# WORK INSTRUCTION:
Of the entries below, return only those lines from the line with "leaves bank 6." to the line with "- The first", exactly, both included.

# Items from a dataset:

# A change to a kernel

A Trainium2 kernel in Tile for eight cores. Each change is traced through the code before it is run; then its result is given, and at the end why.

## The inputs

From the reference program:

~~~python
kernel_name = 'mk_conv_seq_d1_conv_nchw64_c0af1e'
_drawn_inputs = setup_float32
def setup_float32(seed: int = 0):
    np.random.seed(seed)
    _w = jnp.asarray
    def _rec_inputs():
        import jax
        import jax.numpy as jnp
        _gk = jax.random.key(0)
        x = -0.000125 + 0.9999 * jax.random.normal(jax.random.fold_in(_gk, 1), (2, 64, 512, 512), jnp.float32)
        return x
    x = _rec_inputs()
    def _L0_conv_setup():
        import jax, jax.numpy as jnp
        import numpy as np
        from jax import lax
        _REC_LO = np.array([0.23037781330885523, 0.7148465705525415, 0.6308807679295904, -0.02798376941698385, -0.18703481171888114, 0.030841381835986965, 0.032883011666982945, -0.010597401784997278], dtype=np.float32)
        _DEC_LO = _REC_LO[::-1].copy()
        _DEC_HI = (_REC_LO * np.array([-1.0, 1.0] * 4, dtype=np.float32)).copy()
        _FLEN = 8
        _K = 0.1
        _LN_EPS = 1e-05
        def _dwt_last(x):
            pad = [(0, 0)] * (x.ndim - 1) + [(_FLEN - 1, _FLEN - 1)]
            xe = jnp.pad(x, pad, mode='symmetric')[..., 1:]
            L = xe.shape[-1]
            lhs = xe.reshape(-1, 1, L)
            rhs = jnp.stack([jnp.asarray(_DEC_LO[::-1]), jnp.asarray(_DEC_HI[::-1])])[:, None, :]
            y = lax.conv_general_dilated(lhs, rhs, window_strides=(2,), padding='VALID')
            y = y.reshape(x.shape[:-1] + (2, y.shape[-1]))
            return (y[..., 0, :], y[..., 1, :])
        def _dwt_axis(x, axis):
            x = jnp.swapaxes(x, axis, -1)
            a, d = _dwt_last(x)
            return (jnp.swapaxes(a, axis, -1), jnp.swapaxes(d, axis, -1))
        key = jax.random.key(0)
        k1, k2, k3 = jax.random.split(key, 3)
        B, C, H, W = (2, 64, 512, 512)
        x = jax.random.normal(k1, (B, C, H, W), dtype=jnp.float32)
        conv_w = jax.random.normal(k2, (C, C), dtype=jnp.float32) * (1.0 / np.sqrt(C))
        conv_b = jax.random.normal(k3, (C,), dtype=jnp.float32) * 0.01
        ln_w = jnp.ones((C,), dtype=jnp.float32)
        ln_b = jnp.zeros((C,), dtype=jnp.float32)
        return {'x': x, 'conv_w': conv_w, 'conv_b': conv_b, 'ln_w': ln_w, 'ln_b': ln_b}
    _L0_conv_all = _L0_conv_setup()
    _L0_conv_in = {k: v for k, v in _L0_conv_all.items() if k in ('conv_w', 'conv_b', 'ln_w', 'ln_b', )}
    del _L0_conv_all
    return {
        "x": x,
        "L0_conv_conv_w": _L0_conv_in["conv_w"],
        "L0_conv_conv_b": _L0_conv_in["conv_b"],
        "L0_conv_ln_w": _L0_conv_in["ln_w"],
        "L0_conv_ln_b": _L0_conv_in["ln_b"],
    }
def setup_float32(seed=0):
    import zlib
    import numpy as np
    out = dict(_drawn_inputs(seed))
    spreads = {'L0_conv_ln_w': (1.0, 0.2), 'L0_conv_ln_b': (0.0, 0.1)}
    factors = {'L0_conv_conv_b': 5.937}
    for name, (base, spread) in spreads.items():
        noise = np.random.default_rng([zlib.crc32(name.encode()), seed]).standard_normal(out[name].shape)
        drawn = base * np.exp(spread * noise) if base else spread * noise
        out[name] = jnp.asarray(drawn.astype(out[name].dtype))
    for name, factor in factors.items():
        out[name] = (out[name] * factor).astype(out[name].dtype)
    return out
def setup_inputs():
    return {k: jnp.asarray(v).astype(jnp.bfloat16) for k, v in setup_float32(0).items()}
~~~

* * *

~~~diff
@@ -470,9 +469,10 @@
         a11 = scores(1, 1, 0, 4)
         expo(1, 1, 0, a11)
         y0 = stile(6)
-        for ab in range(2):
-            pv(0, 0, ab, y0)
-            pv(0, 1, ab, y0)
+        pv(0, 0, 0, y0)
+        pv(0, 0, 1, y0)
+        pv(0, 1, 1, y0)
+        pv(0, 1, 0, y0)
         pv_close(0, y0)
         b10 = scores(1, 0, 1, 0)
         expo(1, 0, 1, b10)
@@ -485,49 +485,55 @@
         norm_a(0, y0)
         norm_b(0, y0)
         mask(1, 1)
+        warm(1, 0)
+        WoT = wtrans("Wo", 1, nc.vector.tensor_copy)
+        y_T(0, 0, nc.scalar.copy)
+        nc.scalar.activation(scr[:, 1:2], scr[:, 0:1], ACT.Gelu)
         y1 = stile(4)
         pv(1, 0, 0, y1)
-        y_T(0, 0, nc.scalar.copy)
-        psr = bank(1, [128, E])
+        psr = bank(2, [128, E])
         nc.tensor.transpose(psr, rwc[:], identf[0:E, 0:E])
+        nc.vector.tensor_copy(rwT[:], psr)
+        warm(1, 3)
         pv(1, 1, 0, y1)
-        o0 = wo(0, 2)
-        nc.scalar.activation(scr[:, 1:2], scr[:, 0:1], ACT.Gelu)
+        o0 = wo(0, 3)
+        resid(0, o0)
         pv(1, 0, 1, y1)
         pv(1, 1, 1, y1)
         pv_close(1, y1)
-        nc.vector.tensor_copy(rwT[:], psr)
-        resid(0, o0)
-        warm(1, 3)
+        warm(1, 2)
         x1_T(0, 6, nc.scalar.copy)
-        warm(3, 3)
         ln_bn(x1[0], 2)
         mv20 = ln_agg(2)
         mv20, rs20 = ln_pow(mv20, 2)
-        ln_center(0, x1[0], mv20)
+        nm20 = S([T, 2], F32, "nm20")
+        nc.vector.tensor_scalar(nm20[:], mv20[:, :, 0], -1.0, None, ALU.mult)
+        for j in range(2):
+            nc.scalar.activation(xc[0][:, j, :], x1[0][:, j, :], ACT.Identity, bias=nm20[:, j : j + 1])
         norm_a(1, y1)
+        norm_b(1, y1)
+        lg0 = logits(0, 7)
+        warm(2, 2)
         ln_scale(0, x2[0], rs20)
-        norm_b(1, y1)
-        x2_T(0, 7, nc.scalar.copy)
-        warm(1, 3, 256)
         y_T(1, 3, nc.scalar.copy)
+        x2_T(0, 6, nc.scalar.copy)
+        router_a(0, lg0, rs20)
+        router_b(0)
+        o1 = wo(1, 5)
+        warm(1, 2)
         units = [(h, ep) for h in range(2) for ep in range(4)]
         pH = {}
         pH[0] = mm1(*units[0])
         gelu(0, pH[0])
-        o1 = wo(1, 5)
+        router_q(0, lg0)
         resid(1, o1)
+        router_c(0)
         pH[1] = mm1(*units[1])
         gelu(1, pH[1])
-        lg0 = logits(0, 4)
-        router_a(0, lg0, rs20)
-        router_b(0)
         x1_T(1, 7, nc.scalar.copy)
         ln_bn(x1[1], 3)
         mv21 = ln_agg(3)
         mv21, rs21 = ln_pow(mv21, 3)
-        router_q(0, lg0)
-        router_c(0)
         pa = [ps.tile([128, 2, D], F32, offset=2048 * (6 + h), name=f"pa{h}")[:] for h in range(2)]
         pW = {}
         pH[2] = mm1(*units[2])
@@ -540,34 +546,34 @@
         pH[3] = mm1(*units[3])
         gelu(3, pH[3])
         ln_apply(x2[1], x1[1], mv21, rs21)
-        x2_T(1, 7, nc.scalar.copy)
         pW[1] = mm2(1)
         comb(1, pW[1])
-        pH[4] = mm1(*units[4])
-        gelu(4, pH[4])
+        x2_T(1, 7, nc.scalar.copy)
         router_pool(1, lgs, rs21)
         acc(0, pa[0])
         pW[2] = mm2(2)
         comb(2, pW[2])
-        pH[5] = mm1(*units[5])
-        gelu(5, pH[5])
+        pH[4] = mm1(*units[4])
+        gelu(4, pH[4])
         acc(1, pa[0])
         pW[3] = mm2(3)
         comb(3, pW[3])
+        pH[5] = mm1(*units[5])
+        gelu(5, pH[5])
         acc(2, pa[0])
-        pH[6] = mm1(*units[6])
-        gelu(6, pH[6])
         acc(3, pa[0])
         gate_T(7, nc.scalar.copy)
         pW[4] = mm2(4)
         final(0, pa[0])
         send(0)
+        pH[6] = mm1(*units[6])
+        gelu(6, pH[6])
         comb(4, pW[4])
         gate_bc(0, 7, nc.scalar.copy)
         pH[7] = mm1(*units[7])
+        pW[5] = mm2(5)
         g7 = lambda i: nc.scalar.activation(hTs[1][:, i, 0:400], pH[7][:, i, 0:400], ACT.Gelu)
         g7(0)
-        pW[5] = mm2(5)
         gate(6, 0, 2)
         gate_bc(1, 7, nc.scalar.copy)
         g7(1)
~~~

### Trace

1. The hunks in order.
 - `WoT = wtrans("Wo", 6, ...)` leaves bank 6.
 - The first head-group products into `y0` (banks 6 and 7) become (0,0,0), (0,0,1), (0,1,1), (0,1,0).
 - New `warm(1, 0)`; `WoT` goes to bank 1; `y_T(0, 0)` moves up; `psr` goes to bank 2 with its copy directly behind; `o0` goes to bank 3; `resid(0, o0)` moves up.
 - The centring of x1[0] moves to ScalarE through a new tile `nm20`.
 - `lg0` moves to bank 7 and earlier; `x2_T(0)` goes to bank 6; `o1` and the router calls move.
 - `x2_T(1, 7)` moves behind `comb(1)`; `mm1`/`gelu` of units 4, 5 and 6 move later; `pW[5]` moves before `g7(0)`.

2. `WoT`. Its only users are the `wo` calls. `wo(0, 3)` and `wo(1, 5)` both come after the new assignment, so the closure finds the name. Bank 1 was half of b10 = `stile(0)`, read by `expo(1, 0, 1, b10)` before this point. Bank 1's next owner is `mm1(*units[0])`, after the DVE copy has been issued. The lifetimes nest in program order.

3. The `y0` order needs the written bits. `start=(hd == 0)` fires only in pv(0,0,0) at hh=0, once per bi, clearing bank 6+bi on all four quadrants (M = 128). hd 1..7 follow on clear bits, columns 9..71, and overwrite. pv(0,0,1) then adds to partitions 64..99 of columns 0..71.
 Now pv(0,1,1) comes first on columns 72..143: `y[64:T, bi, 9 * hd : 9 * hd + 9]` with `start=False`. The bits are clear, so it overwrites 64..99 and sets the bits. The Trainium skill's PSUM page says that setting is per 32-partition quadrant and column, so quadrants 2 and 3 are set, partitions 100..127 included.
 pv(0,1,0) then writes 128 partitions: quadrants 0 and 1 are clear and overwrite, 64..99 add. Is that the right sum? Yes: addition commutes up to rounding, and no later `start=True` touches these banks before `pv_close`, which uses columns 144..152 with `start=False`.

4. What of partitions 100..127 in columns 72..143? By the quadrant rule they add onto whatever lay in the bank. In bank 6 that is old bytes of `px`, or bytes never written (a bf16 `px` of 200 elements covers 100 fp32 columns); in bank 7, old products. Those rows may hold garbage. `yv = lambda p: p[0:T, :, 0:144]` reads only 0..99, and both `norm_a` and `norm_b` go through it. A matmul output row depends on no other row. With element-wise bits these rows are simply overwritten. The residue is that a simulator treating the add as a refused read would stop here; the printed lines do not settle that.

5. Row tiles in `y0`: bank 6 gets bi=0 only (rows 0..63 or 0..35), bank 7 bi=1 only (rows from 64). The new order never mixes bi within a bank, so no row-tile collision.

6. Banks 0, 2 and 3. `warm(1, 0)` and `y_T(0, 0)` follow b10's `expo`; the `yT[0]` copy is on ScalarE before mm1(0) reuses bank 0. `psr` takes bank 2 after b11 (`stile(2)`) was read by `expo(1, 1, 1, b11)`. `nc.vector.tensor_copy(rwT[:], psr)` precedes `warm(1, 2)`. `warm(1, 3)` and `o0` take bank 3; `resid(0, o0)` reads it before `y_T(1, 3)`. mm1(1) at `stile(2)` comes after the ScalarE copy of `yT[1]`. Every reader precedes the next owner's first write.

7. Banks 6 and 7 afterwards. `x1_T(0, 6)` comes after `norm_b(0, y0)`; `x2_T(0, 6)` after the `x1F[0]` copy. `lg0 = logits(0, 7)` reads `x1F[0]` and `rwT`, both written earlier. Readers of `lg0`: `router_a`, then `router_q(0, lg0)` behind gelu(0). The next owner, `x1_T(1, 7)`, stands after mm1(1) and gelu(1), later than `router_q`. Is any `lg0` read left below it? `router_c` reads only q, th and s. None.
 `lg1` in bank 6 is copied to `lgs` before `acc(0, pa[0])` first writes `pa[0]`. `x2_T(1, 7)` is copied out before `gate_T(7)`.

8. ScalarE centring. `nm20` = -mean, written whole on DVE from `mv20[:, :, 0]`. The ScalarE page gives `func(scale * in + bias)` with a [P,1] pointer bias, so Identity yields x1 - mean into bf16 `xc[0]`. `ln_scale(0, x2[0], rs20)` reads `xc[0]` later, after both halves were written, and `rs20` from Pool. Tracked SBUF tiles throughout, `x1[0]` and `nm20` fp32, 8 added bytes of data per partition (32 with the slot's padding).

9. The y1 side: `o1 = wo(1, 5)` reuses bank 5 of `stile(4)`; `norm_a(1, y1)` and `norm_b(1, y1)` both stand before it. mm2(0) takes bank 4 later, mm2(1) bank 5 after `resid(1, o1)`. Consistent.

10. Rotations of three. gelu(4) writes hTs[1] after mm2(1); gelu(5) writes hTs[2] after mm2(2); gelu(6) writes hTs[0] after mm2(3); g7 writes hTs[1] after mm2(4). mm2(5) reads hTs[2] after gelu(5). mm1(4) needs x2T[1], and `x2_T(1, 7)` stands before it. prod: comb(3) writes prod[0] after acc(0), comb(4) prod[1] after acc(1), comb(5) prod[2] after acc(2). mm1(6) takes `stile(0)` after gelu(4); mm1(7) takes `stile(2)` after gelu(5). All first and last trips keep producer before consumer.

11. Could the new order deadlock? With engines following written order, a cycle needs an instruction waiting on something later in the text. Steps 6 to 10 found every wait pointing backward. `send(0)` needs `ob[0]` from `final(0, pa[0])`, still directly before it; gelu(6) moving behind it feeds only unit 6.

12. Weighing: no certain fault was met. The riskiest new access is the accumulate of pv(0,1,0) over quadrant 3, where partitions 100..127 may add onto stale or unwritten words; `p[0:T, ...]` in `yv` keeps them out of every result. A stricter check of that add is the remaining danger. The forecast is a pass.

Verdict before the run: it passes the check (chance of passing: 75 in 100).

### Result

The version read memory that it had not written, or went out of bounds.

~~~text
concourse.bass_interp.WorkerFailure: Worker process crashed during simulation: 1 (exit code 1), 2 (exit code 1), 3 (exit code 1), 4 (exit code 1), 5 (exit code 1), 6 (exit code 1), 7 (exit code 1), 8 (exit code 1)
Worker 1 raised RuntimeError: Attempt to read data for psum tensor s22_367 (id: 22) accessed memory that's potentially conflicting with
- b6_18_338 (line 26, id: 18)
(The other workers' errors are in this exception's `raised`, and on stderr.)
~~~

# RESULT FOR THIS EXERCISE:
 - `WoT = wtrans("Wo", 6, ...)` leaves bank 6.
 - The first head-group products into `y0` (banks 6 and 7) become (0,0,0), (0,0,1), (0,1,1), (0,1,0).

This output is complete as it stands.